Wednesday, July 30, 2008

Quiz 1 Hall of Fame

I'm posting here Thibaut's winning answer to our first quiz. Everyone else, who got 9.5 and above, please post your answers here.

4 comments:

Anonymous said...

Question Number One: Critically discuss Miller’s study of “The Young and the Restless”.

Miller’s ethnographic study of life in the Trinidad TV serial viewers focused on how the US-produces television drama affected the lifestyle of people in Trinidad. He came to Trinidad with the assumption that media imperialism would be the main critical point of view but eventually realized that Trinidad citizens appreciation for the series was selective and they appropriated the images they wanted to emulate. In his interviews with the citizens, he notices that Trinidad people saw similar themes between the series and their everyday lives.
His encoded interview data revealed that most of the people recognized the themes of family conflict, love triangles, and scandals. The word ‘bachanaal” was often used to describe Trinidad’s definition of scandal. His study revealed that the series was also seen as a means for lower class people to get exposed to a social community more privileges and less like their own. The reason why Trinidad fashion was influences by the show in the series was because it revealed possibilities of another form of dressing. It never really emphasized on US dominion.
Ultimately, it was about the power of the audience to decide which US trend they would copy. A critique of the study has been on the grounds that it is not sufficient in determining the scope of US influence, maybe a quantitative comparative study on other countries should also be made. Moreover, more discussion should have been put in the area of “True True Trani” and how these authentic Trinidad characteristics (besides fashion) are appropriated due to the series.

-Margie Lim

Anonymous said...

(I feel weird doing this but okay, here I go.And yay! Good job Thibaut!)
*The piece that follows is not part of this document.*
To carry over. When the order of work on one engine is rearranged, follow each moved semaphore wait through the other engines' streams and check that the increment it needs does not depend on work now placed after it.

Question: How does Oreintalism paradoxically construct the Other as both too close and too far?

I think that Orientalism constructs the Other as too far in terms of highlighting the East's darker, more mystic side. By focusing, or rather, giving emphasis on the East and its acts of witchcraft, sorcery and magic, the West is able to construct the East as something dark and sinister - something to be feared. By painting images of wife markets, the West constructs the East as crude and uncivilized. At the same time, by showing images of fair-skinned women next to dark-skinned women, the West seemingly points to the East's yearning to look more like the West. But in the end, I suppose, the West focuses on one main idea - the East's barbarism, its lack of refinement, its being devoid of civilization. In a sense, the East is constructed as something to be hated because it seems to symbolize a backwards way of life.

Meanwhile, I believe the West constructs the East as something to be desired simply because in the West's drive for modernity and civilization, it has lost the intimacy and sensuality that the East seems to openly exhibit. Images of a teacher with his students gathered upon his feet, of markets where people laugh and talk, of halls where everything seems to be communal and merry - these are the displays of intimacy that the West so desires. Moreover, the East shows no shame of the body, of the sensual. What the West finds publicly scandalous, the East celebrates. So, I think, the West and Orientalism in general, depicts the East as such because it craves the same intimacy and togetherness that is celebrated in the East.

-- Xela

Anonymous said...

Question: How does Oreintalism paradoxically construct the Other as both too close and too far?

based on my understanding, Orientalism is concerned with both familiarizing the other and also clearly separating the other from us. In the traditional sense, Orientalism was the white man's coping mechanism in which to understand what is foreign from them but also allowed them not to be tainted by this foreignness.

Hence they constructed those from the Orient (chinese,arabs etc) as wild, colorful, exotic creatures that live in a different world from theirs. But also because of the common characterization endowed to the foreigners, it enabled them to come closer to the "creatures" that were safely caged in their stereotypes and would therefore do no harm in how they construed themselves.

At present, Orientalism is still being practices and is now not just limietd to a Caucasian perspective. Rather, even people from the Orient practice Orientalism. An example would be how Filipinos such as myself see Arabs as wild gun-toting terrorists when in fact people from some parts of the globe see Filipinos as savage as the Arabs

sam :)

Anonymous said...

Question no. 7:

We study representations in the context of globalization precisely because, for the majority of us, globalization is felt and experienced through the representations of the "others" or even of our own "kind". It is established that we live in a highly-mediated world and for most of us, the world is encountered through TV shows, periodicals, films, advertisements, internet, etc. These representations are arguably "reflections/distortions" or "representations/constructions" of reality.

We study representations partly because they could be wrong (exaggerated, understated, limiting, generalizing, etc.). But we study them mostly because an appropriate view of the world is a weapon for a better interaction with it.

Foucault asserts that we may never get to the truth (i.e. what the true reality is) and so the focus is on the effects/consequences of the "truths"/representations that we do encounter. In other words, even if you do not buy a certain truth, its effects on you and on other people are still there.

Perhaps some more questions that arise are whether you can study globalization without touching on representations, and whether globalization is at all possible without representations.